1 Thermal Stresses in Bars

When the temperature of a circular bar of length \(l\) changes from an initial temperature\(T_{0}\) to its final temperature \(T_{1}\), the free thermal elongation\(\lambda _{T}\) of the bar is defined by

$$\begin{aligned} \lambda _{T} = \alpha (T_{1}-T_{0} ) l= \alpha \tau l \end{aligned}$$

(13.1)

where \(\alpha \) is the coefficient of linear thermal expansion which is measured in one per one degree of the temperature 1/K, and \(\tau \) denotes the temperature change given by

$$\begin{aligned} \tau =T_{1}-T_{0} \end{aligned}$$

(13.2)

The free thermal strain is given by

$$\begin{aligned} \epsilon _{T} =\frac{\lambda _{T}}{l} =\alpha \tau \end{aligned}$$

(13.3)

When an internal force and the temperature change act simultaneously in the bar, the normal strain is given by

$$\begin{aligned} \epsilon =\epsilon _{s} +\epsilon _{T} \end{aligned}$$

(13.4)

where \(\epsilon _{s}\) denotes the strain produced by the internal force.

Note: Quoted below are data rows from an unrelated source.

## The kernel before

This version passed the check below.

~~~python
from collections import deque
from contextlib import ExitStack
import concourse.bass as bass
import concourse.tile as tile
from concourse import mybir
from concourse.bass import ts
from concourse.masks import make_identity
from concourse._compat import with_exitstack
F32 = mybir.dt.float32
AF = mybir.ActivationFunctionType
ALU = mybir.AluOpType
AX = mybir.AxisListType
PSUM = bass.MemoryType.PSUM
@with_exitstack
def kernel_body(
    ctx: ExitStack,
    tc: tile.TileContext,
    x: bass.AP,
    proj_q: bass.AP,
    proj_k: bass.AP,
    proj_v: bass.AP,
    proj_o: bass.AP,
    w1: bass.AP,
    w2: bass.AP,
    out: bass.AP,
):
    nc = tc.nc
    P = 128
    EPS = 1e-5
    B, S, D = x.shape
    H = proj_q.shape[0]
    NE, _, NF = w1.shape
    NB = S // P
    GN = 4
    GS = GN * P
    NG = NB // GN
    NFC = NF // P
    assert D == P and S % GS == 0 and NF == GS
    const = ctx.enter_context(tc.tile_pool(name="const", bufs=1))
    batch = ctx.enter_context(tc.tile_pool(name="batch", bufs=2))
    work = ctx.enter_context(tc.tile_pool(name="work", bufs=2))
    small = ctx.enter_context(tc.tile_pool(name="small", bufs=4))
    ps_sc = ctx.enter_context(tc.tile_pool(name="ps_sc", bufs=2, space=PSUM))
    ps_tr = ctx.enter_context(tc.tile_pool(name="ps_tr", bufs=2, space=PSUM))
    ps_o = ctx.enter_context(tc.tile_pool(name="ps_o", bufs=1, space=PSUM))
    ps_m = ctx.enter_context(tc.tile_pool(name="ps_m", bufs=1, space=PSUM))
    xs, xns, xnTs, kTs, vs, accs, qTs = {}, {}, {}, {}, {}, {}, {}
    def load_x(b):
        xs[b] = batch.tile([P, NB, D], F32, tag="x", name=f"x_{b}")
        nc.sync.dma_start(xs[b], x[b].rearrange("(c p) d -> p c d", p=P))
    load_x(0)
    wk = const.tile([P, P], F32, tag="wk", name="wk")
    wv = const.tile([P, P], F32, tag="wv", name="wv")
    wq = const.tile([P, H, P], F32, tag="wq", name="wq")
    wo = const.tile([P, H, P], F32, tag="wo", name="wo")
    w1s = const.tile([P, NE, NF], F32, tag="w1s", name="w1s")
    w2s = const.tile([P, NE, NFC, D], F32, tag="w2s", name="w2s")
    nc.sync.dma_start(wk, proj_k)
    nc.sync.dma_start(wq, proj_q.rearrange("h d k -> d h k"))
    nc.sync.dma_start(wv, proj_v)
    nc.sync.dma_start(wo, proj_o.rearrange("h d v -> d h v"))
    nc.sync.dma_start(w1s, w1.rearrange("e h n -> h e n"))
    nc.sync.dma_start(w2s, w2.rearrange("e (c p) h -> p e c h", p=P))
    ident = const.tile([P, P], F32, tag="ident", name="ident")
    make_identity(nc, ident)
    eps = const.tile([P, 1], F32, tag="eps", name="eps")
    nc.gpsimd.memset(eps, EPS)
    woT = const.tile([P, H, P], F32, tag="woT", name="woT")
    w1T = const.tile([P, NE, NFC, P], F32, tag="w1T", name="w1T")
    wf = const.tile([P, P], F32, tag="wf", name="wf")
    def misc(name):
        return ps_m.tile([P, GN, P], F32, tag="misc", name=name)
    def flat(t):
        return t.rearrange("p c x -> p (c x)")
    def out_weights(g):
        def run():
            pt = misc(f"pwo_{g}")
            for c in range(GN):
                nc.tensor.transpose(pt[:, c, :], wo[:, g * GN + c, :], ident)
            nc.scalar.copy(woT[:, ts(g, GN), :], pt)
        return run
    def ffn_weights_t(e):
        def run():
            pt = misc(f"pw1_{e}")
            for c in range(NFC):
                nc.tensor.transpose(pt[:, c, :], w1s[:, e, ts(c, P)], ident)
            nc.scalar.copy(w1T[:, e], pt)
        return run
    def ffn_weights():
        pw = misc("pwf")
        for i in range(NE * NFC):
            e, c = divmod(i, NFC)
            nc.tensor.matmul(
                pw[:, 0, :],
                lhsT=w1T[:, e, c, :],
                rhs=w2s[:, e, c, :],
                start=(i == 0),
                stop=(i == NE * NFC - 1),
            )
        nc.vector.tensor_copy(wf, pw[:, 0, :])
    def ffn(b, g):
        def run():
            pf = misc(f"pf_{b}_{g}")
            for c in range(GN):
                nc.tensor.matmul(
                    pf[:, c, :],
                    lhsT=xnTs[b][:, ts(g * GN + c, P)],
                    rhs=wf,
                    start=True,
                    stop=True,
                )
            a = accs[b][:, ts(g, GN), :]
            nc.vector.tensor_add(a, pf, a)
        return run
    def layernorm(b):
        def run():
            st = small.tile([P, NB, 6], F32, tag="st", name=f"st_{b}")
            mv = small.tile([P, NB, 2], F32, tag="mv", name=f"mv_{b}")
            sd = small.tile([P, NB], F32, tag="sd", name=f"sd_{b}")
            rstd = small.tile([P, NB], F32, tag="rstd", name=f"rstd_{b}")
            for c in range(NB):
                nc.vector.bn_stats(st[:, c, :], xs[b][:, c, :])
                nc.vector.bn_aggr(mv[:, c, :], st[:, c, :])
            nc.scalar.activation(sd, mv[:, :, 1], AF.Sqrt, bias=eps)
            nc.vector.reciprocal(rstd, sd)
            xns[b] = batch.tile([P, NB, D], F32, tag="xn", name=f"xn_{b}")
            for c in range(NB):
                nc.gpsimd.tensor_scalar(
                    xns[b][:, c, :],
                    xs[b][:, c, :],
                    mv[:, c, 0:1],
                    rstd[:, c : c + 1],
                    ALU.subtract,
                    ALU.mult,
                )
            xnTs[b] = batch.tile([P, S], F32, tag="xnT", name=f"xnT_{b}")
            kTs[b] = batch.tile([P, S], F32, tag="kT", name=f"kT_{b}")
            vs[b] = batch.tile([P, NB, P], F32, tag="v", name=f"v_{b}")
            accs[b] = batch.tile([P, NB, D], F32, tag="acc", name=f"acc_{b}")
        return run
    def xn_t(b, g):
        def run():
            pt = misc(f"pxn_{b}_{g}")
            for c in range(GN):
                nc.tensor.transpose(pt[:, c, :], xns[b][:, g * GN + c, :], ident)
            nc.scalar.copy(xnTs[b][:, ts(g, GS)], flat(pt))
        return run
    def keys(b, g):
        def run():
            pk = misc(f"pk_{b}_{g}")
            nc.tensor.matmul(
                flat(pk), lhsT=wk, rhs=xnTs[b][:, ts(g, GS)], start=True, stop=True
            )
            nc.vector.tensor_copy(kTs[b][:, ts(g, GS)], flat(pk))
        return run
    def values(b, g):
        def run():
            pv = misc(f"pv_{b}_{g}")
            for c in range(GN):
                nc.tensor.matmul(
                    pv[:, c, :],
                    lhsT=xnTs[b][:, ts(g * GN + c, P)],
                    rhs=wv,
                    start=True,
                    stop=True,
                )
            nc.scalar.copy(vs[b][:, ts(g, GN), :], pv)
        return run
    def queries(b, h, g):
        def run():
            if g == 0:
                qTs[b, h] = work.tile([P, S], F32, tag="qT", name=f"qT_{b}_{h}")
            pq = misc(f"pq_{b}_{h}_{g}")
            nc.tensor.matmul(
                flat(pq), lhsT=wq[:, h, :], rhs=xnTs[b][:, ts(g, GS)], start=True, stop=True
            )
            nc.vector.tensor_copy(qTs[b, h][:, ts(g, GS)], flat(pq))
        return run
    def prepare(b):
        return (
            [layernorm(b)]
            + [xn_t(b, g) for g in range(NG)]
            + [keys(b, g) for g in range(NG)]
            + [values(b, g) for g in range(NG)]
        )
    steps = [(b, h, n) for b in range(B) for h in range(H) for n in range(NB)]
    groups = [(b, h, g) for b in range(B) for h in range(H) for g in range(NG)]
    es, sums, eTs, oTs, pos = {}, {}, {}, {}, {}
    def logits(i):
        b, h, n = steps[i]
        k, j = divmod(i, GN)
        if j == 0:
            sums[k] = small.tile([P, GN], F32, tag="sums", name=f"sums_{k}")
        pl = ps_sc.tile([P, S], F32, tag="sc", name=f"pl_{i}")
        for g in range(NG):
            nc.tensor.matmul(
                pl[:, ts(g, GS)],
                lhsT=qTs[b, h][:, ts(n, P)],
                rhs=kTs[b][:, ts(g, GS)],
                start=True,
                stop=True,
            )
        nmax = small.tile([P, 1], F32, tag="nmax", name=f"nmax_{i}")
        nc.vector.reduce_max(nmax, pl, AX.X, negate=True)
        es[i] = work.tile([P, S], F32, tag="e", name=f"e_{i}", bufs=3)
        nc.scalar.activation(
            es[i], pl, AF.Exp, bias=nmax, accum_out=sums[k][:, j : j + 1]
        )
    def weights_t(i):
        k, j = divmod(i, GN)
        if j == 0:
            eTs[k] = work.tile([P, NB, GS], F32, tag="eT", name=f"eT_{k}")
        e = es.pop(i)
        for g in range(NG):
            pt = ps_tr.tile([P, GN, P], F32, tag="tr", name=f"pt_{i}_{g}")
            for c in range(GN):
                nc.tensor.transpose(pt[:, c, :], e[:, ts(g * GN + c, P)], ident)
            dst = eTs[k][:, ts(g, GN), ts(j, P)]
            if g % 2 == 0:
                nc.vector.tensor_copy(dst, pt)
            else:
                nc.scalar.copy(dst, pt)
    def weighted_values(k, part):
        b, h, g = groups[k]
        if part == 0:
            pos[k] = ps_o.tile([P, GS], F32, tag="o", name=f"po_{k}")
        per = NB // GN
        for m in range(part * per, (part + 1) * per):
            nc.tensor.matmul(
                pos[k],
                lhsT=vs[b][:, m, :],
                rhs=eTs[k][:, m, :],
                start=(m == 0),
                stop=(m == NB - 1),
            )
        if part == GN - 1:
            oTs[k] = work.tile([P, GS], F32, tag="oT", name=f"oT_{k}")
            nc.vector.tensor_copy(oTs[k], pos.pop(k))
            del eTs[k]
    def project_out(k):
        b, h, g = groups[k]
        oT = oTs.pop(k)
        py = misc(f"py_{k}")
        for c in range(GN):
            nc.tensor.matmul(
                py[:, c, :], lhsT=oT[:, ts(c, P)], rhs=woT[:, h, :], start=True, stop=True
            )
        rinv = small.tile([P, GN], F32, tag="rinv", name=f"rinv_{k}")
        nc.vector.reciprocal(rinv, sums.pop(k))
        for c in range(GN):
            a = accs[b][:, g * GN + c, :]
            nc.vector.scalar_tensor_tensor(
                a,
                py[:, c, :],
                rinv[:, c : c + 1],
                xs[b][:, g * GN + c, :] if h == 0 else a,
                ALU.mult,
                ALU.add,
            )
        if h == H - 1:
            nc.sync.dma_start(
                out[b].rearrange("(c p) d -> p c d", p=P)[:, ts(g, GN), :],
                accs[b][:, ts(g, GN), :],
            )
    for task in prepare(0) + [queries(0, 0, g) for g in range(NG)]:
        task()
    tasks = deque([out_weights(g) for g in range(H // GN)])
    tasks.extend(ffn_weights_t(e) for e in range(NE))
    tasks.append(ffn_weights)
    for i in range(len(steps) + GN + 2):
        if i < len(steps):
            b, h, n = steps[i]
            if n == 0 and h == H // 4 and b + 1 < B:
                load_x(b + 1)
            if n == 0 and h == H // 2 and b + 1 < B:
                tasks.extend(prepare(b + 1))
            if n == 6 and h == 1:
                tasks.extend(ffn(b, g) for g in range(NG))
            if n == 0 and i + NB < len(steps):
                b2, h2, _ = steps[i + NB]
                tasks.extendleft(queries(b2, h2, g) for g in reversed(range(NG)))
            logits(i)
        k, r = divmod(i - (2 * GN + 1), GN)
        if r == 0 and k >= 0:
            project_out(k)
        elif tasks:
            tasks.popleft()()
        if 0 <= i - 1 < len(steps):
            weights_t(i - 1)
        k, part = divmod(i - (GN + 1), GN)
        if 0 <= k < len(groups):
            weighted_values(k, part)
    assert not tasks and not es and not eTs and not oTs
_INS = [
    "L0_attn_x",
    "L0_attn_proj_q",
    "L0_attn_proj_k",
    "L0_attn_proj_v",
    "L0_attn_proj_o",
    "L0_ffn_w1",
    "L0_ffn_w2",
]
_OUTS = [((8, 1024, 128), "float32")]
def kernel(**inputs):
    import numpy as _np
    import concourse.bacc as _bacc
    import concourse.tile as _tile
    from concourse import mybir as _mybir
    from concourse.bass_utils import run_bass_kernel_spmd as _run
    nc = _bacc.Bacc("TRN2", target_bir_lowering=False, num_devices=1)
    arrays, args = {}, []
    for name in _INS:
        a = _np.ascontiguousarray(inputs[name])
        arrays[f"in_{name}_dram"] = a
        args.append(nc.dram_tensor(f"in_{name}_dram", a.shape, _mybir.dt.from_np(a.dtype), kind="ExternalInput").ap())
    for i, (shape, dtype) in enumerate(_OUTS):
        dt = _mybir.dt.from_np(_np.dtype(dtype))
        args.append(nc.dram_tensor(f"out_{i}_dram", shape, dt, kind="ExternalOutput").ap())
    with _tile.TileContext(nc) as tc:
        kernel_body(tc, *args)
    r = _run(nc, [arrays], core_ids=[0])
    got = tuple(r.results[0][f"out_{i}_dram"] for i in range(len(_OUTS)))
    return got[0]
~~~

The strain \(\epsilon _{s}\) produced by the internal force is proportional to the normal stress\(\sigma \)

$$\begin{aligned} \epsilon _{s} =\frac{\sigma }{E} \end{aligned}$$

(13.5)

where \(E\) denotes Young’s modulus.

Hooke’s law with the temperature change is

$$\begin{aligned} \epsilon =\frac{\sigma }{E} +\alpha \tau \end{aligned}$$

(13.6)

Fig. 13.1

A perfectly clampled bar

When a perfectly clamped bar with length \(l\) and cross-sectional area \(A\), shown in Fig. 13.1, is subjected to the uniform temperature change\(\tau \), the thermal stress is

$$\begin{aligned} \sigma =-\alpha E \tau \end{aligned}$$

(13.7)

If the temperature change \(\tau (x)\) is a function of the position \(x\), the free thermal elongation\(\lambda _T\) of the bar of length \(l\) is

$$\begin{aligned} \lambda _T =\int d\lambda _T =\int _{0}^{l} \alpha \tau (x)\, dx =\alpha \int _{0}^{l} \tau (x)\, dx \end{aligned}$$

(13.8)

The thermal strain \(\epsilon _{T}\) is

$$\begin{aligned} \epsilon _{T} = \frac{\lambda _T}{l}=\frac{\alpha }{l}\int _{0}^{l} \tau (x)\, dx \end{aligned}$$

(13.9)

The thermal stress in the perfectly clamped bar is

$$\begin{aligned} \sigma = - \frac{\alpha E}{l}\int _{0}^{l} \tau (x)\, dx \end{aligned}$$

(13.10)

2 Problems and Solutions Related to Thermal Stresses in Bars

Problem 13.1.

If the temperature in a mild steel rail with length \(25\,\text{ m }\) is raised to \(50\,\text{ K }\), and the coefficient of linear thermal expansion for mild steel is \(11.2\times 10^{-6} \,\text{1/K }\), what elongation is produced in the rail?

Solution.

The elongation \(\lambda _T \) is from Eq. (13.1)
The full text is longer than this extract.